This much is necessary; not to disarm criticism, but to excuse myself to those authors whose labours on some of the subjects I have treated of may not have been mentioned. I have, during my various sojourns in England, worked hard to read up the literature of the various questions discussed, but I know there must be many oversights and omissions in referring to what others have done; especially with regard to continental writers, for I know no language but my mother-tongue, and their works, excepting where I have had access to translations, have been sealed books to me.
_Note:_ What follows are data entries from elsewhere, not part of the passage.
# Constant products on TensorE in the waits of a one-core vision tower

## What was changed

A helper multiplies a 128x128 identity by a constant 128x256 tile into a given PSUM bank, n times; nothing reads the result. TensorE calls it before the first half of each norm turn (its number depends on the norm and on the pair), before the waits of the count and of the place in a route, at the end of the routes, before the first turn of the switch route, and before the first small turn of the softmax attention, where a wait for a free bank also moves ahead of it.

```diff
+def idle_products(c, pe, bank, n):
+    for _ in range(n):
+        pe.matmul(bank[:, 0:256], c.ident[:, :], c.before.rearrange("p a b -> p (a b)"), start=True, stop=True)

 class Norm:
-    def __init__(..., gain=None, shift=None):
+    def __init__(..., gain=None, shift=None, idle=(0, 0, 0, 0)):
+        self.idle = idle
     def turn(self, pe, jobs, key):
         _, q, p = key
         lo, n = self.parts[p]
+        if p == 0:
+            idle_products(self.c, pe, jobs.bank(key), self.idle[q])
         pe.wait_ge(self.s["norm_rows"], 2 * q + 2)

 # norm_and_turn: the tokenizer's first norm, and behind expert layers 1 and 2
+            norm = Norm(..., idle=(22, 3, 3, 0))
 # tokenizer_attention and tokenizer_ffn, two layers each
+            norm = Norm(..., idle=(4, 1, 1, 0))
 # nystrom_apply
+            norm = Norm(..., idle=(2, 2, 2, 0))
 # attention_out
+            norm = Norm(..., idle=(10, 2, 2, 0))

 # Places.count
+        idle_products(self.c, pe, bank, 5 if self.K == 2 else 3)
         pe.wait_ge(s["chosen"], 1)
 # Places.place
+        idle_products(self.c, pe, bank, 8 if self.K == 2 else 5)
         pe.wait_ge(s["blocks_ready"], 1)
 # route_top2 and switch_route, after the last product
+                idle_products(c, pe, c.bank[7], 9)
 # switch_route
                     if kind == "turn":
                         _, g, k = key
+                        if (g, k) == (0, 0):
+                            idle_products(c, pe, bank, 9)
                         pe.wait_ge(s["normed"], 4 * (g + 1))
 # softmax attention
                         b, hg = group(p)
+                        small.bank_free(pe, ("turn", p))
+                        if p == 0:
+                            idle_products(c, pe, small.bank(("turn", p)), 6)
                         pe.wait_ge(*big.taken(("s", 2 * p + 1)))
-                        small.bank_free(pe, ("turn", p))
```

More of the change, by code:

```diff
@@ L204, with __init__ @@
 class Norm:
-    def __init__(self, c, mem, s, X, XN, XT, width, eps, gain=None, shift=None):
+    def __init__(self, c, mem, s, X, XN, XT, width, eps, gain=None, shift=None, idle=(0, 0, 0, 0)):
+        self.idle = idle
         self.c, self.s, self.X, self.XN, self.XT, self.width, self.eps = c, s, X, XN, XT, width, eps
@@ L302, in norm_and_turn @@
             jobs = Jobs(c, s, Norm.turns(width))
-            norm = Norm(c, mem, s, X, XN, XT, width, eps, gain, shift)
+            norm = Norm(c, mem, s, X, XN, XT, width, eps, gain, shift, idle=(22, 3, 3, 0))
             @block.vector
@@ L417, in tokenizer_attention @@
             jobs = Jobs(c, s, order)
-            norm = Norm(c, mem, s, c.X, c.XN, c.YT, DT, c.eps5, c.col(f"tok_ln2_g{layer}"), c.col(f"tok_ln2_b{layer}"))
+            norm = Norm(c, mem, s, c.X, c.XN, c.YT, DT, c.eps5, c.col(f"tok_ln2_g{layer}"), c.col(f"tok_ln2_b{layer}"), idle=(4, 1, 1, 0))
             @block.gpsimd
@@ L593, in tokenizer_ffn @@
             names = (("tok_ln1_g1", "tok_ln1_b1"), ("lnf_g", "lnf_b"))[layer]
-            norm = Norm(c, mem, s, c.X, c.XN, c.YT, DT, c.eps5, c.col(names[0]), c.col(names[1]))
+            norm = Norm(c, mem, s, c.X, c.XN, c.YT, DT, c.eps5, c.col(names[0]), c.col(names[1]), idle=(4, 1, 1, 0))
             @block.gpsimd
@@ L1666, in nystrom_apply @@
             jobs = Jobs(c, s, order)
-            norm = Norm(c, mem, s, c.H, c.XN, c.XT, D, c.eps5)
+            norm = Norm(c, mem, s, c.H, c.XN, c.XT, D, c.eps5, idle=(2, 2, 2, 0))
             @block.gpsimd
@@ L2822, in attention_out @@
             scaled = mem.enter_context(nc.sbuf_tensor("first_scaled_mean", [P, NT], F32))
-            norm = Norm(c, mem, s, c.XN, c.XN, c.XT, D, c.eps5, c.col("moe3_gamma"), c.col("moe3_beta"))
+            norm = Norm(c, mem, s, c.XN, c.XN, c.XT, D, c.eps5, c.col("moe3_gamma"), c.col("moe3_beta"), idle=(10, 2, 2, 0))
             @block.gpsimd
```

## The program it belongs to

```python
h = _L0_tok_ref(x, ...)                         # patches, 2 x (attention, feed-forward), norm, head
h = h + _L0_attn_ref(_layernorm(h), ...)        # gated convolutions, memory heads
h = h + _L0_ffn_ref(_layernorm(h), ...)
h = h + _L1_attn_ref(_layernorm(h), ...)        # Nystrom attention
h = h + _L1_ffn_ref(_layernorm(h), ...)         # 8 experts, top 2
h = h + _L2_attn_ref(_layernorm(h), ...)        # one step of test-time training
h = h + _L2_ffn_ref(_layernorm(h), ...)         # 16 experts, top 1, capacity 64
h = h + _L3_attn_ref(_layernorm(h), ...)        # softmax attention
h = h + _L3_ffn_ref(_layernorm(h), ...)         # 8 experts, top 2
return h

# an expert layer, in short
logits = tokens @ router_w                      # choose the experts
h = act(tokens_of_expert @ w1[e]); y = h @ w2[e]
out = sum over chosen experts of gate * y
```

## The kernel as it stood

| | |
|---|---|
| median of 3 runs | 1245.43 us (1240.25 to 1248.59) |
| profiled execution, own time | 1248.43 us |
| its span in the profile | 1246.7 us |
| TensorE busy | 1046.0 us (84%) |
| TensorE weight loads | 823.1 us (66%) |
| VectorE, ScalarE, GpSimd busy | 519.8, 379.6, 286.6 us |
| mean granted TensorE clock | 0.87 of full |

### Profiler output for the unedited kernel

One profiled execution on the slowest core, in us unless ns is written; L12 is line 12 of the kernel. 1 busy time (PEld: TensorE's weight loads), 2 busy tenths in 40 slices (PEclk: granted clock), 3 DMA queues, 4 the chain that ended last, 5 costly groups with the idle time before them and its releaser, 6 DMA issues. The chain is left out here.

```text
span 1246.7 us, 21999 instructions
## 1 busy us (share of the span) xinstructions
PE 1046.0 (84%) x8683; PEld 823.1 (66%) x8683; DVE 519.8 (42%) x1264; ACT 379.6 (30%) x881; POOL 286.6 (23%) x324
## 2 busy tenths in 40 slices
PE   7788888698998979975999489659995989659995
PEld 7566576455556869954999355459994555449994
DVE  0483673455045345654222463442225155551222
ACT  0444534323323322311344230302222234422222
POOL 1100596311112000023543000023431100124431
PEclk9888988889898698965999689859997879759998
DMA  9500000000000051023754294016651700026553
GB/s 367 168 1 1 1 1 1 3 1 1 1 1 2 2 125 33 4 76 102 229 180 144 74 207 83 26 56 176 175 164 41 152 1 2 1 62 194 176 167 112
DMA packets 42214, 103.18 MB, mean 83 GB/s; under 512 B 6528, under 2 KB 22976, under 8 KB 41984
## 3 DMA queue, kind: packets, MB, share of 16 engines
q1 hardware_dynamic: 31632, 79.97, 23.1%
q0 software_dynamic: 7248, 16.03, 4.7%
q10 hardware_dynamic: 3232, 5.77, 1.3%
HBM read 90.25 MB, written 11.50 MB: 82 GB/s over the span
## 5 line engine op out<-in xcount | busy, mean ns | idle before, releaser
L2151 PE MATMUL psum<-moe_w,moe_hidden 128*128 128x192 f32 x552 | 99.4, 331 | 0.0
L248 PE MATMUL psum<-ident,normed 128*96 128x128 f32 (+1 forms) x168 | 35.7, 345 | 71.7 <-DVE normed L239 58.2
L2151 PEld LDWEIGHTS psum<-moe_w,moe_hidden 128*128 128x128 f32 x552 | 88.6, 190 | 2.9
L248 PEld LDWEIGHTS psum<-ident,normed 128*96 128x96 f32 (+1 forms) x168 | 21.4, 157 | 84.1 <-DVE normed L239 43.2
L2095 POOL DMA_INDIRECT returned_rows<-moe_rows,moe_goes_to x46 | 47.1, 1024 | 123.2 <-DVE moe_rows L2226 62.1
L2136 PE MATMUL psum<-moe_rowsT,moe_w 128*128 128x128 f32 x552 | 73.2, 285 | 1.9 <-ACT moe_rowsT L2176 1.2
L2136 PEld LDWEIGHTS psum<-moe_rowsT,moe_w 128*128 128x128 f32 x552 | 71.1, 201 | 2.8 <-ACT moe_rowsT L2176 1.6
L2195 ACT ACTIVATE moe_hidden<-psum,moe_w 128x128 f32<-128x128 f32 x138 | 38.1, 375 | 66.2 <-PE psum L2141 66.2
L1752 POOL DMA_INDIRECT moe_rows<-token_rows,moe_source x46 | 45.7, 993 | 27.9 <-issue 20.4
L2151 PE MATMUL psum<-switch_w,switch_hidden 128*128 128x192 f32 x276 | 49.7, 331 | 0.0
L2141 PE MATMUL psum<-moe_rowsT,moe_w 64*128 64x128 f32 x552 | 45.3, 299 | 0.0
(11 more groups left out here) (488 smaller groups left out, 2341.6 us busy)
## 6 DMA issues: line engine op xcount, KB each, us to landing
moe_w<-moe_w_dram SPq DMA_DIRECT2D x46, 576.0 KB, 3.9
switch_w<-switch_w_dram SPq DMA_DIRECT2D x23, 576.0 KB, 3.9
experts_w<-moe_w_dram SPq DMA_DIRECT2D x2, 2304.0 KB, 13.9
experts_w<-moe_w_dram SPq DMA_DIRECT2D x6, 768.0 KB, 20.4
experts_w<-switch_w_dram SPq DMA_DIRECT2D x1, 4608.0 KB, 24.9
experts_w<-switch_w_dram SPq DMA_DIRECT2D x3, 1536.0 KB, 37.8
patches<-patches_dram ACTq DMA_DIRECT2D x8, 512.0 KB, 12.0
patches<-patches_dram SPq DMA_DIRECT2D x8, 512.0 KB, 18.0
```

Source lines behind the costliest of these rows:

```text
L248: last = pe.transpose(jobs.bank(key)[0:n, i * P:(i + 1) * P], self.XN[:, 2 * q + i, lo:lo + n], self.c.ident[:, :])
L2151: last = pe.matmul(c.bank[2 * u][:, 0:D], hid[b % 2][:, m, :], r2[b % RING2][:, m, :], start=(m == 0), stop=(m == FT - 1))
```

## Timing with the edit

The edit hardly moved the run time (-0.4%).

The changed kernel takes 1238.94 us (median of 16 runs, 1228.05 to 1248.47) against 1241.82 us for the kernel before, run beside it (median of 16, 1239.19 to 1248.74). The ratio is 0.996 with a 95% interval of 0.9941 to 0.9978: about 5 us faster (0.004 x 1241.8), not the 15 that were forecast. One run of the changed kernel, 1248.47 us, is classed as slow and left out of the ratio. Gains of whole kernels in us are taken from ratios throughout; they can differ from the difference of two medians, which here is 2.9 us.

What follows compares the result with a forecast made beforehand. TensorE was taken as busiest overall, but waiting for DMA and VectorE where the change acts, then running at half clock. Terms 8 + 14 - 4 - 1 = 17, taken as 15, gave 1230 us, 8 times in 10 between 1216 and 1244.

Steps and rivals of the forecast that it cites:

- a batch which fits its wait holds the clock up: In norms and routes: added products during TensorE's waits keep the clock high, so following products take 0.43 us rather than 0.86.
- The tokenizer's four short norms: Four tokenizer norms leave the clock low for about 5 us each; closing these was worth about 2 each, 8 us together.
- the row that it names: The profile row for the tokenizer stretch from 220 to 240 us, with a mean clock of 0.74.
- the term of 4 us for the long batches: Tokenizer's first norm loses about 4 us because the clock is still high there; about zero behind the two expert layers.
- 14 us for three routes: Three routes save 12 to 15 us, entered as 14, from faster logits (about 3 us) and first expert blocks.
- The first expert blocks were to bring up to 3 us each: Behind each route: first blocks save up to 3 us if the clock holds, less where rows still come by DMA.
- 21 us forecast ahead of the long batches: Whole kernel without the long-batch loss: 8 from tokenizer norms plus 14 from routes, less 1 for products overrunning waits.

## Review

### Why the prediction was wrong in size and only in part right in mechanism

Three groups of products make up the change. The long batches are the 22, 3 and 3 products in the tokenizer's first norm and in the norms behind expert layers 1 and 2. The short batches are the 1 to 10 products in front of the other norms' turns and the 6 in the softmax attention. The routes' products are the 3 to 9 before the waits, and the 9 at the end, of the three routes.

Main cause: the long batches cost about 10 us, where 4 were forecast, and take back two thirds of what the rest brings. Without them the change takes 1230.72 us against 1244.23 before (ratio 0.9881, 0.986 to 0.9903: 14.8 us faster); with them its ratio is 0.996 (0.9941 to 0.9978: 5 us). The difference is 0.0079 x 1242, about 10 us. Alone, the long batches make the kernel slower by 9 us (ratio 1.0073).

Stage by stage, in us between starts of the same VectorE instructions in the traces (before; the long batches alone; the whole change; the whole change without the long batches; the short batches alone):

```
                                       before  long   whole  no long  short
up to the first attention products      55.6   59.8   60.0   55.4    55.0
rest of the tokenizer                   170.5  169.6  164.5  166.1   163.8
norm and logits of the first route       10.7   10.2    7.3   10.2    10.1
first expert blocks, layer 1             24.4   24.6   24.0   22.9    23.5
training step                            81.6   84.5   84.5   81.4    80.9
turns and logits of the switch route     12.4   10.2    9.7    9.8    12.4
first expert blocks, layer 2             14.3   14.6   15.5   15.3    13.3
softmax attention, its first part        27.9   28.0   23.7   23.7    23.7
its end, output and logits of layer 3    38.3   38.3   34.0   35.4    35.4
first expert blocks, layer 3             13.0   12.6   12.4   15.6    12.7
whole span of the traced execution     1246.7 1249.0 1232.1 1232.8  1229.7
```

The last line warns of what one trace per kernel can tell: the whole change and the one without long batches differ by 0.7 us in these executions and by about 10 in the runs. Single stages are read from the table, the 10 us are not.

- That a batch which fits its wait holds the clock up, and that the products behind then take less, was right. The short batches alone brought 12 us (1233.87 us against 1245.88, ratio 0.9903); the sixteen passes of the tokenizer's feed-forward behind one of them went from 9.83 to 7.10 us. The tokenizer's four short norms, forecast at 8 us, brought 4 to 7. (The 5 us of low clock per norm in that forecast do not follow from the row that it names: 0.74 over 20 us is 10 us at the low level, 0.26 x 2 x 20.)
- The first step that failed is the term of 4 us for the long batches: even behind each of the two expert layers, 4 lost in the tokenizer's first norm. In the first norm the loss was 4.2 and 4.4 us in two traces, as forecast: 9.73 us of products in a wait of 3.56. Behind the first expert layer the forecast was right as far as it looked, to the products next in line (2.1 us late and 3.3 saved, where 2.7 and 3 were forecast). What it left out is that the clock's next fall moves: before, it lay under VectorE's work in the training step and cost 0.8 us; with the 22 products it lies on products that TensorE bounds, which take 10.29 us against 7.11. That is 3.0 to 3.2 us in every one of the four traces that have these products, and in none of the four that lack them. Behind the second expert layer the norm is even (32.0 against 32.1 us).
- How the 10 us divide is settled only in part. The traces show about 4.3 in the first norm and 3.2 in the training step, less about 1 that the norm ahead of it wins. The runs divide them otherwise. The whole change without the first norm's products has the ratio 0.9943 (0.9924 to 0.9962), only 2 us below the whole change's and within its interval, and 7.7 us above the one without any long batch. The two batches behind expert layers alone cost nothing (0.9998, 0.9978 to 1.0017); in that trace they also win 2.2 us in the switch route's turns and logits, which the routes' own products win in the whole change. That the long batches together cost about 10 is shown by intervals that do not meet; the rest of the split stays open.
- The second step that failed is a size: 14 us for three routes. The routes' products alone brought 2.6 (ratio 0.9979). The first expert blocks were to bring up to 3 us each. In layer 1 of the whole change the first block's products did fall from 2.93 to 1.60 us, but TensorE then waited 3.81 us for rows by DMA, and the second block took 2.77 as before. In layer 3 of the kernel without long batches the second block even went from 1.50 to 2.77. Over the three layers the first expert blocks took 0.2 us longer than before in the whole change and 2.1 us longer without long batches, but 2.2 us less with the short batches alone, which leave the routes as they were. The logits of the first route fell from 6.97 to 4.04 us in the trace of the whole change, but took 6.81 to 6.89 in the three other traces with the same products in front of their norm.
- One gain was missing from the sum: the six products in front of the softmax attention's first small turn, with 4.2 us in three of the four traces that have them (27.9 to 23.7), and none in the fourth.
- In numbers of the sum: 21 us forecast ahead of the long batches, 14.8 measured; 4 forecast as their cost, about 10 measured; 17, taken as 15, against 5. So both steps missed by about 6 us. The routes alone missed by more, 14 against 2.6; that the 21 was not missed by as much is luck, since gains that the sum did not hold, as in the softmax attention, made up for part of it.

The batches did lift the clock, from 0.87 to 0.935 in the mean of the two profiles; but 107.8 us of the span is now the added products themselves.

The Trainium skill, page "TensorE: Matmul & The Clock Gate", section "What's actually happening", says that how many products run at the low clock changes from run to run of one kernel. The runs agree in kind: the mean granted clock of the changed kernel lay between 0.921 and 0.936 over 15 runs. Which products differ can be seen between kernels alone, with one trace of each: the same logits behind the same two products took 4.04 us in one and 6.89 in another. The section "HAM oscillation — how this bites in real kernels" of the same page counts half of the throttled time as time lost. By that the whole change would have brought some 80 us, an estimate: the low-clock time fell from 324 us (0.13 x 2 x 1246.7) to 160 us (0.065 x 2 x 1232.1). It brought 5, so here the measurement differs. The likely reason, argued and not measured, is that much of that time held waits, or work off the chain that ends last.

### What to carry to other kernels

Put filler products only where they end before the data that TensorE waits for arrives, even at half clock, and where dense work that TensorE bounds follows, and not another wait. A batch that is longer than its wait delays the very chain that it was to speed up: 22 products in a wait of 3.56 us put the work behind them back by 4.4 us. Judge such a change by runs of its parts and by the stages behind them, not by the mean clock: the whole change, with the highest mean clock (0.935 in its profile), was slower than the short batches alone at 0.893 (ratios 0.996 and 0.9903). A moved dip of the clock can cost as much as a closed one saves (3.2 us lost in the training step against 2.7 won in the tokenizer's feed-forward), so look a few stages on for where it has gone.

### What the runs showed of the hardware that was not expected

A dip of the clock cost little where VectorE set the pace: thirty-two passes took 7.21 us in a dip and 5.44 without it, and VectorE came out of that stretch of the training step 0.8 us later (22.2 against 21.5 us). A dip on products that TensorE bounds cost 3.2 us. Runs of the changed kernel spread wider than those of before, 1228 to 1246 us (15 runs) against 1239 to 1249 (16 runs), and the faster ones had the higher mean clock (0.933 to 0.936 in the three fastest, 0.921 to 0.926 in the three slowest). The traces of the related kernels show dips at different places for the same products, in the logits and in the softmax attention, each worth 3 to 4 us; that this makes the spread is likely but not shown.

I am indebted to Mr. H. W. Bates for much assistance, and especially for undertaking the superintendence of these sheets in their passage through the press; to Mr. W. C. Hewitson, of Oatlands Park, I am under many obligations for taking charge of my entomological collections, for naming many of my butterflies, and for access to his magnificent collection of
Diurnal Lepidoptera. Mr. Osbert Salvin and Dr. P. L. Sclater have named for me my collection of birds; and for much entomological information I am indebted to Professor Westwood, Mr. F. Smith, and Dr. D. Sharp; whilst, in botany, Professor D. Oliver, of Kew, has kindly named for me some of the plants. Through the assistance of these eminent authorities, I trust that the scientific names scattered throughout the book may be depended upon as correct.
October 9th, 1873.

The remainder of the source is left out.